They were definitely part of the series of massive kludges. But aside from the Intel platforms they were marketed for, I never found a PCIe host that could see both of the NVMe devices on the drive. Some hosts would bring up the x2 link to the Optane half of the drive, some hosts would bring up the x2 link to the QLC half of the drive, but I couldn't find any way to get both links active even when the drive was connected downstream of a PCIe switch that definitely had hardware support for bifurcation down to x2 links. I suspect that with appropriate firmware hacking on the host side, it may have been possible to get those drives fully operational on a non-Intel host.

1 comments

Why on Earth did Intel implement this as a 2x2 device?
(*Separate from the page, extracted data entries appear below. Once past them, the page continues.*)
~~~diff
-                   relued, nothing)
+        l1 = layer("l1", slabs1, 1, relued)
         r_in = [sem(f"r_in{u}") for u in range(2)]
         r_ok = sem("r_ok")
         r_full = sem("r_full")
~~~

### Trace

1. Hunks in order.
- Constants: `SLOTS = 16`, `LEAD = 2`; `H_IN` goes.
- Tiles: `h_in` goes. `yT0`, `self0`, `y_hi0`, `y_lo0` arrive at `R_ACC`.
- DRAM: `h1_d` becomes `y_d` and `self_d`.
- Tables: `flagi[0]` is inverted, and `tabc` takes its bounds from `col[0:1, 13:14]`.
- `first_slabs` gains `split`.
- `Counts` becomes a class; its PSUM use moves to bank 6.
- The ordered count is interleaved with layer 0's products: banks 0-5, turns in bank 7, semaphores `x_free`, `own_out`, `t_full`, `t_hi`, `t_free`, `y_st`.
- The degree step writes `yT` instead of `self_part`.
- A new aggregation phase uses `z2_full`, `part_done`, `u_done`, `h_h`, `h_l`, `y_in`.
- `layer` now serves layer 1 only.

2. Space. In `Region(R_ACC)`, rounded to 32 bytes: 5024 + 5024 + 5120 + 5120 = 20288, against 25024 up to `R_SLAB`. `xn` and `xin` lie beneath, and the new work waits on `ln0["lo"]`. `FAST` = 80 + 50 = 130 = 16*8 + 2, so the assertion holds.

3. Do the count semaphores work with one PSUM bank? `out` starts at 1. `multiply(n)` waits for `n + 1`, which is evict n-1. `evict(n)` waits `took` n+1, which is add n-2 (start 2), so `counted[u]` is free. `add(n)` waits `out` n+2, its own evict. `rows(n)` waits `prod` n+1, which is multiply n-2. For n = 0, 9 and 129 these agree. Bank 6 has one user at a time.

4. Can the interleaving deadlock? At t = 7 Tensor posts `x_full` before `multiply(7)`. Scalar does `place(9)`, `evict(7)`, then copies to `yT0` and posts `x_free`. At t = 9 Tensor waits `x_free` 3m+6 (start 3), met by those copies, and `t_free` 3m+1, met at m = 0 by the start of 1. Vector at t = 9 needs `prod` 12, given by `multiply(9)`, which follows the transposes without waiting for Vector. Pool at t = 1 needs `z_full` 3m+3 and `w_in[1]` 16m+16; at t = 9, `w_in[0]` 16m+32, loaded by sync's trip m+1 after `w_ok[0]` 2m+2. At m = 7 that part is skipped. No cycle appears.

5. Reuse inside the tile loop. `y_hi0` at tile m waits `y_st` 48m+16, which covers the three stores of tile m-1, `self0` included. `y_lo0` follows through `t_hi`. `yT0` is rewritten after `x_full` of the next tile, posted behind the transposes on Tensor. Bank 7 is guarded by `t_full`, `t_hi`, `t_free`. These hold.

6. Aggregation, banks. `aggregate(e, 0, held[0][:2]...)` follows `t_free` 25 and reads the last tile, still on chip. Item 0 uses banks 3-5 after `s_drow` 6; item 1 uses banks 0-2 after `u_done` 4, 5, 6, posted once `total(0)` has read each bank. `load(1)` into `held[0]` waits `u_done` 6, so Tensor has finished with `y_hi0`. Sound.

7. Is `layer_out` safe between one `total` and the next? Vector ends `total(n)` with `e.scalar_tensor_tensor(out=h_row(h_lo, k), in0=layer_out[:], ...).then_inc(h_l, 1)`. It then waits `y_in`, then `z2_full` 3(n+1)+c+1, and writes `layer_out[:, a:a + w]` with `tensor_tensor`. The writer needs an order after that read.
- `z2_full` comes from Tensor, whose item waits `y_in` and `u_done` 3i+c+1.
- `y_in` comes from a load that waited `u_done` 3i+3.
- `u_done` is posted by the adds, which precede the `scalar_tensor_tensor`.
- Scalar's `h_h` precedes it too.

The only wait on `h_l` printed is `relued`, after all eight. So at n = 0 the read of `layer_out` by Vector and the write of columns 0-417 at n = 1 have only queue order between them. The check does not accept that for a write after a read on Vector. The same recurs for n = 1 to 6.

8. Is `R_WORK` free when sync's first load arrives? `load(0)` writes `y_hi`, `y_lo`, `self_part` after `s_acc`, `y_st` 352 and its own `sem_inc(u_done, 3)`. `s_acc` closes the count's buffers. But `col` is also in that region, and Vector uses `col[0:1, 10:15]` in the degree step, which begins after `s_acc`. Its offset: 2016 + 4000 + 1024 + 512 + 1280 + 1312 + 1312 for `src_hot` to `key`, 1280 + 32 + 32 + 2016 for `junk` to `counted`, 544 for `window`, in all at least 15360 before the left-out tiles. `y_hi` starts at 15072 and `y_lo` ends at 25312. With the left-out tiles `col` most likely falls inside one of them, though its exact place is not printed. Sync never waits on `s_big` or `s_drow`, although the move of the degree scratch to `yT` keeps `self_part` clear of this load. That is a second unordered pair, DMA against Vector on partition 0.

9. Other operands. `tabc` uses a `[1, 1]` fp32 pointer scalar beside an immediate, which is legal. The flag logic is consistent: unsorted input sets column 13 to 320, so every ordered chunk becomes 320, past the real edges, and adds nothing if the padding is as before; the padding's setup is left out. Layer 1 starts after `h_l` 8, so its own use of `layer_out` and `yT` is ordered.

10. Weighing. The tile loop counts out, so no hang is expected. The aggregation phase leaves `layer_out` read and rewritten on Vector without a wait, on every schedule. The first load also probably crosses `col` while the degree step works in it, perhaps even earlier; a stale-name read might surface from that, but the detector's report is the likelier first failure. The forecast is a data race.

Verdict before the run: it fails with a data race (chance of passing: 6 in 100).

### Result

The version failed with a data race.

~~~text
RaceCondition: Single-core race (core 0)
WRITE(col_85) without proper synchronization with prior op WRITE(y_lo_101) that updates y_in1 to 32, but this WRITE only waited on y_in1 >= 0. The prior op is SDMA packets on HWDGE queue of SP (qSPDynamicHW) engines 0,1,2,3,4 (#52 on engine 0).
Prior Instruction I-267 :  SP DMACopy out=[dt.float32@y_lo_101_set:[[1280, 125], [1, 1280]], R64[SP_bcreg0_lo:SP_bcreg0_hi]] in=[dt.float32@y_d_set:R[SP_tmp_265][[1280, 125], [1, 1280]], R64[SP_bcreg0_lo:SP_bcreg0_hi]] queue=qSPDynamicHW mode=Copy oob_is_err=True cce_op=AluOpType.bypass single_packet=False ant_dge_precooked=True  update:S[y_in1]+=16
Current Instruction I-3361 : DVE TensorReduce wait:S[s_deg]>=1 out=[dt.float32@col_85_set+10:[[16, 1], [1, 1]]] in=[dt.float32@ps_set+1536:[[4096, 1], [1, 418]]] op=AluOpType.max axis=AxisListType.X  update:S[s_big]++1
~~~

They could have implemented multiple functions or they could have used a PCIe switch or they could have exposed their device as an NVMe device with multiple namespaces, etc. (I won’t swear that all of these would have worked nicely. But all of them would have performed better than arbitrarily splitting the link in half.)

Maybe they didn’t own any of the IP for the conventional SSD part and couldn’t make it play ball?

The Optane side of the drive used the same x2 controller as the pure-Optane cache drives. The NAND side used a Silicon Motion controller, same as their consumer QLC drives of the era. They almost literally just crammed their two existing consumer products onto one PCB and shipped it. Intel was never interested enough in the consumer applications of Optane to design a good, useful SSD controller around it, and they weren't going to let a third-party like Silicon Motion make an Optane-compatible controller.
Or perhaps they just made a number of incredibly poor decisions. They seem to have been doing that for the better part of a couple decades now.